---------- DATA SECTION

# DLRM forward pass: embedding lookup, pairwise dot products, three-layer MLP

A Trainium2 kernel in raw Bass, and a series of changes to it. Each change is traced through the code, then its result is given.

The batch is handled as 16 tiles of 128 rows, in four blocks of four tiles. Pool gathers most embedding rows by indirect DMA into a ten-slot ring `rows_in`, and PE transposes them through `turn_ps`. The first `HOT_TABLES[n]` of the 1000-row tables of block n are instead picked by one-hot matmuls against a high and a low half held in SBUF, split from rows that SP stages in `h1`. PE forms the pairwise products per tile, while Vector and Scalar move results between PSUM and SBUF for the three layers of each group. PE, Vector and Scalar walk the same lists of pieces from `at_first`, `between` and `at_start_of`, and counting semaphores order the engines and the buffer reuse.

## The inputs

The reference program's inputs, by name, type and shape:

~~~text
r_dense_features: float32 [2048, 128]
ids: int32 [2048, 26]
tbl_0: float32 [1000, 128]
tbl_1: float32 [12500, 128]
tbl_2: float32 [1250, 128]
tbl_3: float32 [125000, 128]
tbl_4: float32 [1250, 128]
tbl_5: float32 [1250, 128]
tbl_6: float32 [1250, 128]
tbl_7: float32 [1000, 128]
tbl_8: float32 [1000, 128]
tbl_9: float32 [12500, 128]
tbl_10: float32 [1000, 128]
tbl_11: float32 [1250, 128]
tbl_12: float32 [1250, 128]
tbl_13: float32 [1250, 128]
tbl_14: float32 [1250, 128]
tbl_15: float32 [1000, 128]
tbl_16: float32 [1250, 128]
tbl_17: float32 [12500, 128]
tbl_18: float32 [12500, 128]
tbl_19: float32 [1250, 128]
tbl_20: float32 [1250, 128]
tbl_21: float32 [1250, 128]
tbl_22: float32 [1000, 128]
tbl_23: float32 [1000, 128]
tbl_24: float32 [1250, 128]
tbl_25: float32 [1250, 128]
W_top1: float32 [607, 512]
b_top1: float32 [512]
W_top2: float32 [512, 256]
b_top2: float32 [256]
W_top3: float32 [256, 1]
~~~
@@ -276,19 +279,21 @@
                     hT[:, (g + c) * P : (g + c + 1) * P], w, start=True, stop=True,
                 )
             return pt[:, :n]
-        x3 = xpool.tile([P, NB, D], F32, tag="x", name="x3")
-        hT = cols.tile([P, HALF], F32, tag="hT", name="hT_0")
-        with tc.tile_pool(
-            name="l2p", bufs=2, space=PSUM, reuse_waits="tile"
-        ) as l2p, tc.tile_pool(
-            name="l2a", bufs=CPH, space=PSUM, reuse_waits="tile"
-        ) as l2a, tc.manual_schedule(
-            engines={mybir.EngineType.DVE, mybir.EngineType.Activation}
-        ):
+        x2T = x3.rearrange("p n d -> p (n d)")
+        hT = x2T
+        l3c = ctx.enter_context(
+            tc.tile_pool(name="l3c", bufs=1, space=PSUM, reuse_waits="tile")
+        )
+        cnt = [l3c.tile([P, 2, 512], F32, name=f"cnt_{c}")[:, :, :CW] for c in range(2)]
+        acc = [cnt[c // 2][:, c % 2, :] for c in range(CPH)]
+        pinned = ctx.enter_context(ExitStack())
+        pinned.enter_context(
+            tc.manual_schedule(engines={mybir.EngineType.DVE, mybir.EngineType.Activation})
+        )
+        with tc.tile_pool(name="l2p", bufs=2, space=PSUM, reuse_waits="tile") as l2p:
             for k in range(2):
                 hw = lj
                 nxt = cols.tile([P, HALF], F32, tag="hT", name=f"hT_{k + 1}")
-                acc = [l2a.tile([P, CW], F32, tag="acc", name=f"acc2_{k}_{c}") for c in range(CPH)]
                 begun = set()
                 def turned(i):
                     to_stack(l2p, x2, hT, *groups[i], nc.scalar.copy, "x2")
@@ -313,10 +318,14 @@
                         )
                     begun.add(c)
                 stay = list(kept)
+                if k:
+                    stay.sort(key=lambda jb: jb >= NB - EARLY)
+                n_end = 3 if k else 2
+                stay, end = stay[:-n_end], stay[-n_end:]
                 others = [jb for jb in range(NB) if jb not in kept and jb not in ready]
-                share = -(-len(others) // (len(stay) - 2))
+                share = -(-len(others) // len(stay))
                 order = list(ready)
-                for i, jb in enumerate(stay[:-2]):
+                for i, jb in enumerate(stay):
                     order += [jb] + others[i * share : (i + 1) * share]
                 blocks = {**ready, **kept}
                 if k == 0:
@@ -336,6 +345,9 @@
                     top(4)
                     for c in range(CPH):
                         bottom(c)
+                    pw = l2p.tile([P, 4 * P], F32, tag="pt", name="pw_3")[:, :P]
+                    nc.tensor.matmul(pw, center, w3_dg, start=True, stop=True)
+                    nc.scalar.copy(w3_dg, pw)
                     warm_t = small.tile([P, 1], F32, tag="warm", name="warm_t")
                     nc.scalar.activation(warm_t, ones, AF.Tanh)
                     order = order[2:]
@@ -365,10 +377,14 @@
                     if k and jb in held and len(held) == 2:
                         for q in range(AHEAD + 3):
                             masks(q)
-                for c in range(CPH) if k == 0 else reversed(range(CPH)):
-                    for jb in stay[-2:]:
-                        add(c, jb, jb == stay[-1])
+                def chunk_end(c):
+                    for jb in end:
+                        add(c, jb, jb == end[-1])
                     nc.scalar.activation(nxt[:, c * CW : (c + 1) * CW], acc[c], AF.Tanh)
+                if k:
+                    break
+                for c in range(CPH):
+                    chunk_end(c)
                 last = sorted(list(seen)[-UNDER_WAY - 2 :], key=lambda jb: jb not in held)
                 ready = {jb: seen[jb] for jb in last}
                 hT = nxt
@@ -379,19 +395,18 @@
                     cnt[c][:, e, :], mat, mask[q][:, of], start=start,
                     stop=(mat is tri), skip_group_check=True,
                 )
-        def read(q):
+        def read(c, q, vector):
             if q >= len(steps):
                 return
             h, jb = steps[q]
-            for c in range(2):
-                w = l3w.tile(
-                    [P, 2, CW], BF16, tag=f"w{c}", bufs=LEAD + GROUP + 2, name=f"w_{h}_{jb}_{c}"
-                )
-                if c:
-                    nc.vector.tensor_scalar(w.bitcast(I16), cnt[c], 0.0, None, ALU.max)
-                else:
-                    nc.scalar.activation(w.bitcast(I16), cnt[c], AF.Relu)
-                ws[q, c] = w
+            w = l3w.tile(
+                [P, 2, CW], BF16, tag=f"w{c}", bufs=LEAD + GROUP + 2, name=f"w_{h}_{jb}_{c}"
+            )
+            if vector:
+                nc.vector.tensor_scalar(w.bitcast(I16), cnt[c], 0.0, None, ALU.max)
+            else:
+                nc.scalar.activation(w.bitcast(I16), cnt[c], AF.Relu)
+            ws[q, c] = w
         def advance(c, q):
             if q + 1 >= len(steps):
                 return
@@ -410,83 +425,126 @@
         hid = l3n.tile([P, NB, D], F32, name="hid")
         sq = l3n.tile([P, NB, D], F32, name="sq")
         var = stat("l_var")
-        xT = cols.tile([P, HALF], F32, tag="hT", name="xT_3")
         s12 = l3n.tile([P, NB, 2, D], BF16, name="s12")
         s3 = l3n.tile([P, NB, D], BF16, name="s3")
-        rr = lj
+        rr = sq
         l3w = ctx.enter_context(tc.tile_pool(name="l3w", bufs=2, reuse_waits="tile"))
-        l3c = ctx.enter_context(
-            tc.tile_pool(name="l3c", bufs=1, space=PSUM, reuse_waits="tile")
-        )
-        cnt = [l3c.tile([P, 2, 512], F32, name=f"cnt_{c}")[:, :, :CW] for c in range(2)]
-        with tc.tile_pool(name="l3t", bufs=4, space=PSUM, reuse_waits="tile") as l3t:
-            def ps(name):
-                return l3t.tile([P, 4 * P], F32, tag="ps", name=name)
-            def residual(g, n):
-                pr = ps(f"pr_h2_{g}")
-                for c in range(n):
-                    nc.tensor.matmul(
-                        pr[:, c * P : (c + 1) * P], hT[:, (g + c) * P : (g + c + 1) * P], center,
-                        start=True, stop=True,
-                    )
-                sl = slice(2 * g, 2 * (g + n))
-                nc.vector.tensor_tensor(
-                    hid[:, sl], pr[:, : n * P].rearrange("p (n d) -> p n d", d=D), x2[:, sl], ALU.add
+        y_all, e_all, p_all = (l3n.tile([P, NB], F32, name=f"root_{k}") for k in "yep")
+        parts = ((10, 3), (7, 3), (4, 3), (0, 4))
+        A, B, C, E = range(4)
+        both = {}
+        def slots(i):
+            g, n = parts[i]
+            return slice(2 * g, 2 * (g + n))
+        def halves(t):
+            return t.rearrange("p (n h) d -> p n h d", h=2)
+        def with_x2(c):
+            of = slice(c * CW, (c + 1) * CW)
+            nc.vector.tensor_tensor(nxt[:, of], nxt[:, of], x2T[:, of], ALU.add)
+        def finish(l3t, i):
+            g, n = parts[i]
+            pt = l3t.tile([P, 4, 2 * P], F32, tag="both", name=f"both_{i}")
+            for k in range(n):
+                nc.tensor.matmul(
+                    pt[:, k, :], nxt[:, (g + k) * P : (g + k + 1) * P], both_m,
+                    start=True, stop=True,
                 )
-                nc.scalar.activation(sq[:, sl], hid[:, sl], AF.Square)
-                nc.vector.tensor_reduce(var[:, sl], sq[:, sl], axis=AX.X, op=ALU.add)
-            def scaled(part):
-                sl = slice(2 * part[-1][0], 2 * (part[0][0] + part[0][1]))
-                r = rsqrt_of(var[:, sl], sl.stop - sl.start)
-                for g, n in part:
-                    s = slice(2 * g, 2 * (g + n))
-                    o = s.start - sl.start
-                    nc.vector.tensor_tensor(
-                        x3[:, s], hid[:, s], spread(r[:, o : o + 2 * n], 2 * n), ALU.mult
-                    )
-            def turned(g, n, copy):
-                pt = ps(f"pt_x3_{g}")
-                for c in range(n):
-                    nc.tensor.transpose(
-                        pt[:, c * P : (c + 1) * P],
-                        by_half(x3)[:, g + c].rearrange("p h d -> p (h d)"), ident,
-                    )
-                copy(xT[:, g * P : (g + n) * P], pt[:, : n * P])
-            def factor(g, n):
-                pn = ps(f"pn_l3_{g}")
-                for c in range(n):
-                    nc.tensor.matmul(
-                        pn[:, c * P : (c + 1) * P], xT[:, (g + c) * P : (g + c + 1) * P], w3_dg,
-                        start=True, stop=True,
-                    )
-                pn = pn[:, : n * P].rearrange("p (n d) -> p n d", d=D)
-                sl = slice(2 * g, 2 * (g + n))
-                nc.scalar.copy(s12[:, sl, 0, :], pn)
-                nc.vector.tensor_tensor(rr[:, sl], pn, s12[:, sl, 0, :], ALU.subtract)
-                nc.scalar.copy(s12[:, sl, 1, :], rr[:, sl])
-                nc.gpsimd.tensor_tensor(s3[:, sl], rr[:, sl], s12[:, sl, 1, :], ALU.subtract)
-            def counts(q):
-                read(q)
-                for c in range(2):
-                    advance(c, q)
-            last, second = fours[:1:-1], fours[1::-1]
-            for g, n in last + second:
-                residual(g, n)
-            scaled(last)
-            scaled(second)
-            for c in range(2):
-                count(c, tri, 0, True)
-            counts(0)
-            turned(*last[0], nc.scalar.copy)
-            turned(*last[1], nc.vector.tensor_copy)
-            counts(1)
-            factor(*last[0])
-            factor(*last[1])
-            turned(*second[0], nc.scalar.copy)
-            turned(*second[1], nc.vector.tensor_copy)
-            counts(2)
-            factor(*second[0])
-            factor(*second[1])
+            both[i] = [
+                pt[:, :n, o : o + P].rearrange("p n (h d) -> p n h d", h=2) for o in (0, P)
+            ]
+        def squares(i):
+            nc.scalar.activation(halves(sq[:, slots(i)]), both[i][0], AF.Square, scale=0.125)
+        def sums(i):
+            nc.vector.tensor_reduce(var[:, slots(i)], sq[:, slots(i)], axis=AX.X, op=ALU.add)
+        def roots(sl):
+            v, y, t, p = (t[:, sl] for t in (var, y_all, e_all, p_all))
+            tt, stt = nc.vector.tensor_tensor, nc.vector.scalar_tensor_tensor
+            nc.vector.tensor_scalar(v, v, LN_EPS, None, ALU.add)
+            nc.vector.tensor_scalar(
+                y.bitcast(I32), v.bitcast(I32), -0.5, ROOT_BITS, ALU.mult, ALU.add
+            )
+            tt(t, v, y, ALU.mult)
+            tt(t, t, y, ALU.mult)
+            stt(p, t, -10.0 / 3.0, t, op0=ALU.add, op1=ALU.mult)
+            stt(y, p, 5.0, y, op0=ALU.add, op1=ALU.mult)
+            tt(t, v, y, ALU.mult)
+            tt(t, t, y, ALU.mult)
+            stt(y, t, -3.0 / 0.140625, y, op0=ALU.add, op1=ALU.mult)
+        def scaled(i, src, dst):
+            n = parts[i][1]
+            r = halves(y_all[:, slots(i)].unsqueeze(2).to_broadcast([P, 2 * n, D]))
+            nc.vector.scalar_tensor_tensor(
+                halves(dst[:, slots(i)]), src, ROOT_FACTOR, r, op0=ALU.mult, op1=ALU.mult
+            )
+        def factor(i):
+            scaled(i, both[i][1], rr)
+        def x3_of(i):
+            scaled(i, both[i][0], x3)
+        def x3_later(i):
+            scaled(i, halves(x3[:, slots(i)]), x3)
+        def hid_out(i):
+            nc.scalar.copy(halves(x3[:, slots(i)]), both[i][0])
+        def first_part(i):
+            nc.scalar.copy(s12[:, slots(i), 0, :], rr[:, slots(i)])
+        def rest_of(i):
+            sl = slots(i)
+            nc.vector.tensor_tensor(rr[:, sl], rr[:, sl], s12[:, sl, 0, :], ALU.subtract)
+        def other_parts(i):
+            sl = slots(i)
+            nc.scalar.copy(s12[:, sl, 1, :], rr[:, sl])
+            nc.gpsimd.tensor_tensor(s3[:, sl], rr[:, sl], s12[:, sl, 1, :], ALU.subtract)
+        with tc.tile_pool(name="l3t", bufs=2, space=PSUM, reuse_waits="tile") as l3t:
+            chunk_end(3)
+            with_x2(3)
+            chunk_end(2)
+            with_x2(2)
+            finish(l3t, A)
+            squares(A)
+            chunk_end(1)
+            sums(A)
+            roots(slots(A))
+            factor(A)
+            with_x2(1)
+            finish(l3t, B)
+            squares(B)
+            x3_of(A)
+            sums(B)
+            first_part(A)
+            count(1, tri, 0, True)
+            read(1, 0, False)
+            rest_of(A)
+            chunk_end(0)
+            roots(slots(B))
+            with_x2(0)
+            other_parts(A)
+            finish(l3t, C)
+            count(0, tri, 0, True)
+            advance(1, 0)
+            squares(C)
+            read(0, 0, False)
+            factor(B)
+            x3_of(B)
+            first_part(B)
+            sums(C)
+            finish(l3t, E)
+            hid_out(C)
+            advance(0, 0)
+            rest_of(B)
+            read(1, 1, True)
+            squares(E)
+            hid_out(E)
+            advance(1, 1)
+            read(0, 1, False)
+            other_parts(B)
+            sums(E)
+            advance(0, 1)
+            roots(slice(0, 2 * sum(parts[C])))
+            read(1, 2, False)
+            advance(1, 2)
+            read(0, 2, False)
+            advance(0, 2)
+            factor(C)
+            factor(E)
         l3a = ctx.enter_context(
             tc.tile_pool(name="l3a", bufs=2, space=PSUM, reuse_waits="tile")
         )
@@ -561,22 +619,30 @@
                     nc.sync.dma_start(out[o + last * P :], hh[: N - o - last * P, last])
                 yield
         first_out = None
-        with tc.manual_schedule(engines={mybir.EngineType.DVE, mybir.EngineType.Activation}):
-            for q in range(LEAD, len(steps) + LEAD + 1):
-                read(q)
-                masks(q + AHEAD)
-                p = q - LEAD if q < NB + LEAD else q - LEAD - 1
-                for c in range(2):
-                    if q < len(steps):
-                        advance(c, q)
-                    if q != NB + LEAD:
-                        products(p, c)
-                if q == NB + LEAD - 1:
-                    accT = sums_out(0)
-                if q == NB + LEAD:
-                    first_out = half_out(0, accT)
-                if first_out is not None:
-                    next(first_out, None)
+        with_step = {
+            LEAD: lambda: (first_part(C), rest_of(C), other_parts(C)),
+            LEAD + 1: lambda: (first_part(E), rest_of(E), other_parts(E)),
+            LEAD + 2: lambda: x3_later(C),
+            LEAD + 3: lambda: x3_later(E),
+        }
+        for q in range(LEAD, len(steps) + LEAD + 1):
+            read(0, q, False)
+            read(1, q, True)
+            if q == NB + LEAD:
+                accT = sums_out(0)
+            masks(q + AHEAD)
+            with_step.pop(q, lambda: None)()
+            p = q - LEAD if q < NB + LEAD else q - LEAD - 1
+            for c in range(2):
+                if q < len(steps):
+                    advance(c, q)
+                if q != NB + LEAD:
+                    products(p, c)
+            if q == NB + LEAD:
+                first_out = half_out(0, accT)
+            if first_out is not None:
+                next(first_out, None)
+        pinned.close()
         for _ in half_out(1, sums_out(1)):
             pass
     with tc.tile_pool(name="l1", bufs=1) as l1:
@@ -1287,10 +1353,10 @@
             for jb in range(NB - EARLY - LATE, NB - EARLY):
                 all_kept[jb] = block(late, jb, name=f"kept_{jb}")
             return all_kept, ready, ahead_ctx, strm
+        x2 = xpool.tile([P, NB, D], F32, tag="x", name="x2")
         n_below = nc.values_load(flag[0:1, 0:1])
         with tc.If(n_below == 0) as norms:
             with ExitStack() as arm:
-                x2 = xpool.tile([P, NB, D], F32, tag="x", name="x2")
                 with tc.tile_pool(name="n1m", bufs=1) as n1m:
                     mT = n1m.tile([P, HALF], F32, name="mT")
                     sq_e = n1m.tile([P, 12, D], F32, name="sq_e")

--------------------

__AIM OF THE TASK__:
Start with the line above that contains "-561,22 +619,30 @@" and end with the line that contains "return all_kept, ready, ahead_ctx, strm". Write out those lines exactly, and only those.

__WRITTEN REPLY__:
@@ -561,22 +619,30 @@
                     nc.sync.dma_start(out[o + last * P :], hh[: N - o - last * P, last])
                 yield
         first_out = None
-        with tc.manual_schedule(engines={mybir.EngineType.DVE, mybir.EngineType.Activation}):
-            for q in range(LEAD, len(steps) + LEAD + 1):
-                read(q)
-                masks(q + AHEAD)
-                p = q - LEAD if q < NB + LEAD else q - LEAD - 1
-                for c in range(2):
-                    if q < len(steps):
-                        advance(c, q)
-                    if q != NB + LEAD:
-                        products(p, c)
-                if q == NB + LEAD - 1:
-                    accT = sums_out(0)
-                if q == NB + LEAD:
-                    first_out = half_out(0, accT)
-                if first_out is not None:
-                    next(first_out, None)
+        with_step = {
+            LEAD: lambda: (first_part(C), rest_of(C), other_parts(C)),
+            LEAD + 1: lambda: (first_part(E), rest_of(E), other_parts(E)),
+            LEAD + 2: lambda: x3_later(C),
+            LEAD + 3: lambda: x3_later(E),
+        }
+        for q in range(LEAD, len(steps) + LEAD + 1):
+            read(0, q, False)
+            read(1, q, True)
+            if q == NB + LEAD:
+                accT = sums_out(0)
+            masks(q + AHEAD)
+            with_step.pop(q, lambda: None)()
+            p = q - LEAD if q < NB + LEAD else q - LEAD - 1
+            for c in range(2):
+                if q < len(steps):
+                    advance(c, q)
+                if q != NB + LEAD:
+                    products(p, c)
+            if q == NB + LEAD:
+                first_out = half_out(0, accT)
+            if first_out is not None:
+                next(first_out, None)
+        pinned.close()
         for _ in half_out(1, sums_out(1)):
             pass
     with tc.tile_pool(name="l1", bufs=1) as l1:
@@ -1287,10 +1353,10 @@
             for jb in range(NB - EARLY - LATE, NB - EARLY):
                 all_kept[jb] = block(late, jb, name=f"kept_{jb}")
             return all_kept, ready, ahead_ctx, strm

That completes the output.